[DATA TO USE Boundary: Start]

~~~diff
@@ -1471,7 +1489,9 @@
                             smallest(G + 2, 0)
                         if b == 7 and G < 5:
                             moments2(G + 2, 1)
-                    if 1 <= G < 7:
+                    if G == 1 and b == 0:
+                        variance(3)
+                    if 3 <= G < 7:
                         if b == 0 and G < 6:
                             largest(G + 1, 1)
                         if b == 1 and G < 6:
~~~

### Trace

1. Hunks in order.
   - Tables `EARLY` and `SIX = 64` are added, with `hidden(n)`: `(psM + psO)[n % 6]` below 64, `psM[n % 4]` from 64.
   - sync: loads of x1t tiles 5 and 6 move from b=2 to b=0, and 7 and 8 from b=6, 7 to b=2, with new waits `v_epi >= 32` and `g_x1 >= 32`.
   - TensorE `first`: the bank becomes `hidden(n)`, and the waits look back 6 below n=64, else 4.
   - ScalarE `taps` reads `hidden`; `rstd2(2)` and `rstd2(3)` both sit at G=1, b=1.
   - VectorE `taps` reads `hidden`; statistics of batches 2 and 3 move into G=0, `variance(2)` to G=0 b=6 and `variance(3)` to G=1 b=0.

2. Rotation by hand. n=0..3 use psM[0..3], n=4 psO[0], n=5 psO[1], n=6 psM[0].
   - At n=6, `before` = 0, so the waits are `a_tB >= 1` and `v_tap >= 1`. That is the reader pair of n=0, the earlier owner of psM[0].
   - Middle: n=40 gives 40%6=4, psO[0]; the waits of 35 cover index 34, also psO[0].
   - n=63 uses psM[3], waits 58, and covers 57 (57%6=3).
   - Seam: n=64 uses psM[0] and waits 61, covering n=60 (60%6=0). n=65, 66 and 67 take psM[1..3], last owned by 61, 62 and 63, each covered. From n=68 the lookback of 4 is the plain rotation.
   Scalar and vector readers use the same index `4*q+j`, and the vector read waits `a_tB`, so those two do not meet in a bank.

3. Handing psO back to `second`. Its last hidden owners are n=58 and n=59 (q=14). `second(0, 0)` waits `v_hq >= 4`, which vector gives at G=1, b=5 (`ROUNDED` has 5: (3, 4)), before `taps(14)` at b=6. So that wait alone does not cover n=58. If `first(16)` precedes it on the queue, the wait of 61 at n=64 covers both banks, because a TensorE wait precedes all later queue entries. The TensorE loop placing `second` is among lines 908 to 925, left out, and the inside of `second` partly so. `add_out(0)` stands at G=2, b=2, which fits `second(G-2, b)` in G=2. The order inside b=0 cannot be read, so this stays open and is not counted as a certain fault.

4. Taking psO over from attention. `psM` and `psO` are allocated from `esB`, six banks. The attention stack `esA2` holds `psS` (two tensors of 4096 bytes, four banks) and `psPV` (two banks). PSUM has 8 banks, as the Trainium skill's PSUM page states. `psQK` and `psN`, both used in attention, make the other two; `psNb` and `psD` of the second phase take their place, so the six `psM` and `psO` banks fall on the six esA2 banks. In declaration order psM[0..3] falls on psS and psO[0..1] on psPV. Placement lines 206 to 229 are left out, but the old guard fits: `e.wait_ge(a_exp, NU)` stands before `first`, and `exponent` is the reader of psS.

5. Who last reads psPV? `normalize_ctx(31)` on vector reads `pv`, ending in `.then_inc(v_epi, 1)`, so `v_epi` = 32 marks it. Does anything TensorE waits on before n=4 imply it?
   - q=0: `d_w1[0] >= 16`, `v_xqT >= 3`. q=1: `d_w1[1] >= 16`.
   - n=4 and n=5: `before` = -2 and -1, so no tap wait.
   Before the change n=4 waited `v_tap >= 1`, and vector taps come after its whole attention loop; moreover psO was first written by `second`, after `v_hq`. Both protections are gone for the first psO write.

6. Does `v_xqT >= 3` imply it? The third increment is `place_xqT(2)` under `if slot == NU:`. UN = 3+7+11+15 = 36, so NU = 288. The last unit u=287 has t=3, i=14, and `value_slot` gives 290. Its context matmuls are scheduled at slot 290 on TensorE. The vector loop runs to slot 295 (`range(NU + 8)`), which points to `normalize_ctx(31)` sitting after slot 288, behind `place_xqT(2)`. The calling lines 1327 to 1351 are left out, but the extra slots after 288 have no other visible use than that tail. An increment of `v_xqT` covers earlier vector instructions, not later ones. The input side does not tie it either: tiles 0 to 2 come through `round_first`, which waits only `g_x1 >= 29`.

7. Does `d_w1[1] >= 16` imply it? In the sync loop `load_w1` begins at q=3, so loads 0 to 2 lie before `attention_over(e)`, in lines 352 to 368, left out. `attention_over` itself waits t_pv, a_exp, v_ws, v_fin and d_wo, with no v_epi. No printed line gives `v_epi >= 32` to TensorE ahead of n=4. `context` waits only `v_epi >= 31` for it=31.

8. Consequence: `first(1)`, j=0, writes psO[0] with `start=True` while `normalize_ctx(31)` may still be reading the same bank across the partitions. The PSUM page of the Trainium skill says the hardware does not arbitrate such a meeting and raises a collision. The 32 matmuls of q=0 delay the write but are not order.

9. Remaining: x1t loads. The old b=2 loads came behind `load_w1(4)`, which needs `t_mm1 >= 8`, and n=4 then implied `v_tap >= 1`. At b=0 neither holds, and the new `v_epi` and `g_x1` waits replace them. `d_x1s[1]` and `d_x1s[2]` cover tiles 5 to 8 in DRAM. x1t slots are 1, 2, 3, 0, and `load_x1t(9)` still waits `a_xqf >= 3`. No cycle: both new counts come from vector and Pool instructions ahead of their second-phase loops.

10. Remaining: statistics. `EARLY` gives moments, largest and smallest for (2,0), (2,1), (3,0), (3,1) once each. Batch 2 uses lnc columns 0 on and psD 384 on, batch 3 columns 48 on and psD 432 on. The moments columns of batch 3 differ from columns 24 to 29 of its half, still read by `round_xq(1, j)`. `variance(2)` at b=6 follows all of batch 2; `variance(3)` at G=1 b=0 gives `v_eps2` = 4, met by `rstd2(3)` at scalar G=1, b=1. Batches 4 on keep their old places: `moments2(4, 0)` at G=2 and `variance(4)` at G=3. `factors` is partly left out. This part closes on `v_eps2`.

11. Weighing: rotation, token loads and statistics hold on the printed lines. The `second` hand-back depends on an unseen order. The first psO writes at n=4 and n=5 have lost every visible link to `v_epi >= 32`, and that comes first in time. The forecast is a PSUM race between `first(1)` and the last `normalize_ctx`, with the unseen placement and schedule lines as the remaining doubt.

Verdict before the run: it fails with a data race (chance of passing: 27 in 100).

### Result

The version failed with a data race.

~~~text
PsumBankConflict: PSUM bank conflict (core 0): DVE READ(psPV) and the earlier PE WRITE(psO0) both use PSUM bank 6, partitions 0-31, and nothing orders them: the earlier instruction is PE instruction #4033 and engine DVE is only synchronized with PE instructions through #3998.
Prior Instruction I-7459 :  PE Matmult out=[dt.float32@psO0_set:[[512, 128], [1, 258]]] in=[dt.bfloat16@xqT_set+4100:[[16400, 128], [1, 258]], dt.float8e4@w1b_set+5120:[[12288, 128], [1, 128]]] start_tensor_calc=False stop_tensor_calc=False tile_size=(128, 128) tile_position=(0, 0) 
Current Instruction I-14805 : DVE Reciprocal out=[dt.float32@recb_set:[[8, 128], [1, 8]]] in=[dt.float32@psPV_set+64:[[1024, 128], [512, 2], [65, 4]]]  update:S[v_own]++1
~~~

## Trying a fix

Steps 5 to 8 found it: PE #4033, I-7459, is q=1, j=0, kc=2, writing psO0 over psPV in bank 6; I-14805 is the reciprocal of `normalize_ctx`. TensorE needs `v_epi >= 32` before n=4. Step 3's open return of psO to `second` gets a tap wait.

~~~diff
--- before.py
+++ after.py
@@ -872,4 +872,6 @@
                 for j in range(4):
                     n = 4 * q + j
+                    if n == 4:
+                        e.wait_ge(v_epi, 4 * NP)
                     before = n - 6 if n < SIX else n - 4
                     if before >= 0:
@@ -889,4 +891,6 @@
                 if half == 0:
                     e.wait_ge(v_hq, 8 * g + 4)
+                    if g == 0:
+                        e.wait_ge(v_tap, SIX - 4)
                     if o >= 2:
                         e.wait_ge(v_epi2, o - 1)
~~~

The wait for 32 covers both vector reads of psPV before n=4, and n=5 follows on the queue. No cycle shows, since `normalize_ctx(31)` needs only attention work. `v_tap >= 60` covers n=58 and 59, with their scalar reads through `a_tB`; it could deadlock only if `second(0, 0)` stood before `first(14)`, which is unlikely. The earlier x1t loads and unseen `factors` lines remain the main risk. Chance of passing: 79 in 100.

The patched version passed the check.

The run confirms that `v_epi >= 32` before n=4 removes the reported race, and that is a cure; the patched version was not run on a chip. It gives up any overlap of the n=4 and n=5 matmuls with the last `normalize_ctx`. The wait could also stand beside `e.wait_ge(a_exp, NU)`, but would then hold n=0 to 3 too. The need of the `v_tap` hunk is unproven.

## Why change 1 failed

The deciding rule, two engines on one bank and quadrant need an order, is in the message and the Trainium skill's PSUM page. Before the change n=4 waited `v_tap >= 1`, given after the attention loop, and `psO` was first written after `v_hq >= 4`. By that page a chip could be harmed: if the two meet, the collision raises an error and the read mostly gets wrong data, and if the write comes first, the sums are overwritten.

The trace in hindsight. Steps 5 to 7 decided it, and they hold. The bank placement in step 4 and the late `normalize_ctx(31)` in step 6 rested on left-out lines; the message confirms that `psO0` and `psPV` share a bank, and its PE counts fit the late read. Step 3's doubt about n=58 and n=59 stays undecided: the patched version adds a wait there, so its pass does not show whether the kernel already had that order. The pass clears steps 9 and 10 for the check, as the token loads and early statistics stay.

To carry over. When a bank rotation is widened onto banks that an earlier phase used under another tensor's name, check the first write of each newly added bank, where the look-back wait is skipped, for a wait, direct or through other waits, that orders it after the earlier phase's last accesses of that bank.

[DATA TO USE Boundary: End]

■ ASSIGNMENT
Above are the records; from them, give again exactly the lines from the one containing "at G=1, b=1." to the one containing "owner of psM[0].", both lines included, and nothing more.

■ RESULT BELOW
   - ScalarE `taps` reads `hidden`; `rstd2(2)` and `rstd2(3)` both sit at G=1, b=1.
   - VectorE `taps` reads `hidden`; statistics of batches 2 and 3 move into G=0, `variance(2)` to G=0 b=6 and `variance(3)` to G=1 b=0.

2. Rotation by hand. n=0..3 use psM[0..3], n=4 psO[0], n=5 psO[1], n=6 psM[0].
   - At n=6, `before` = 0, so the waits are `a_tB >= 1` and `v_tap >= 1`. That is the reader pair of n=0, the earlier owner of psM[0].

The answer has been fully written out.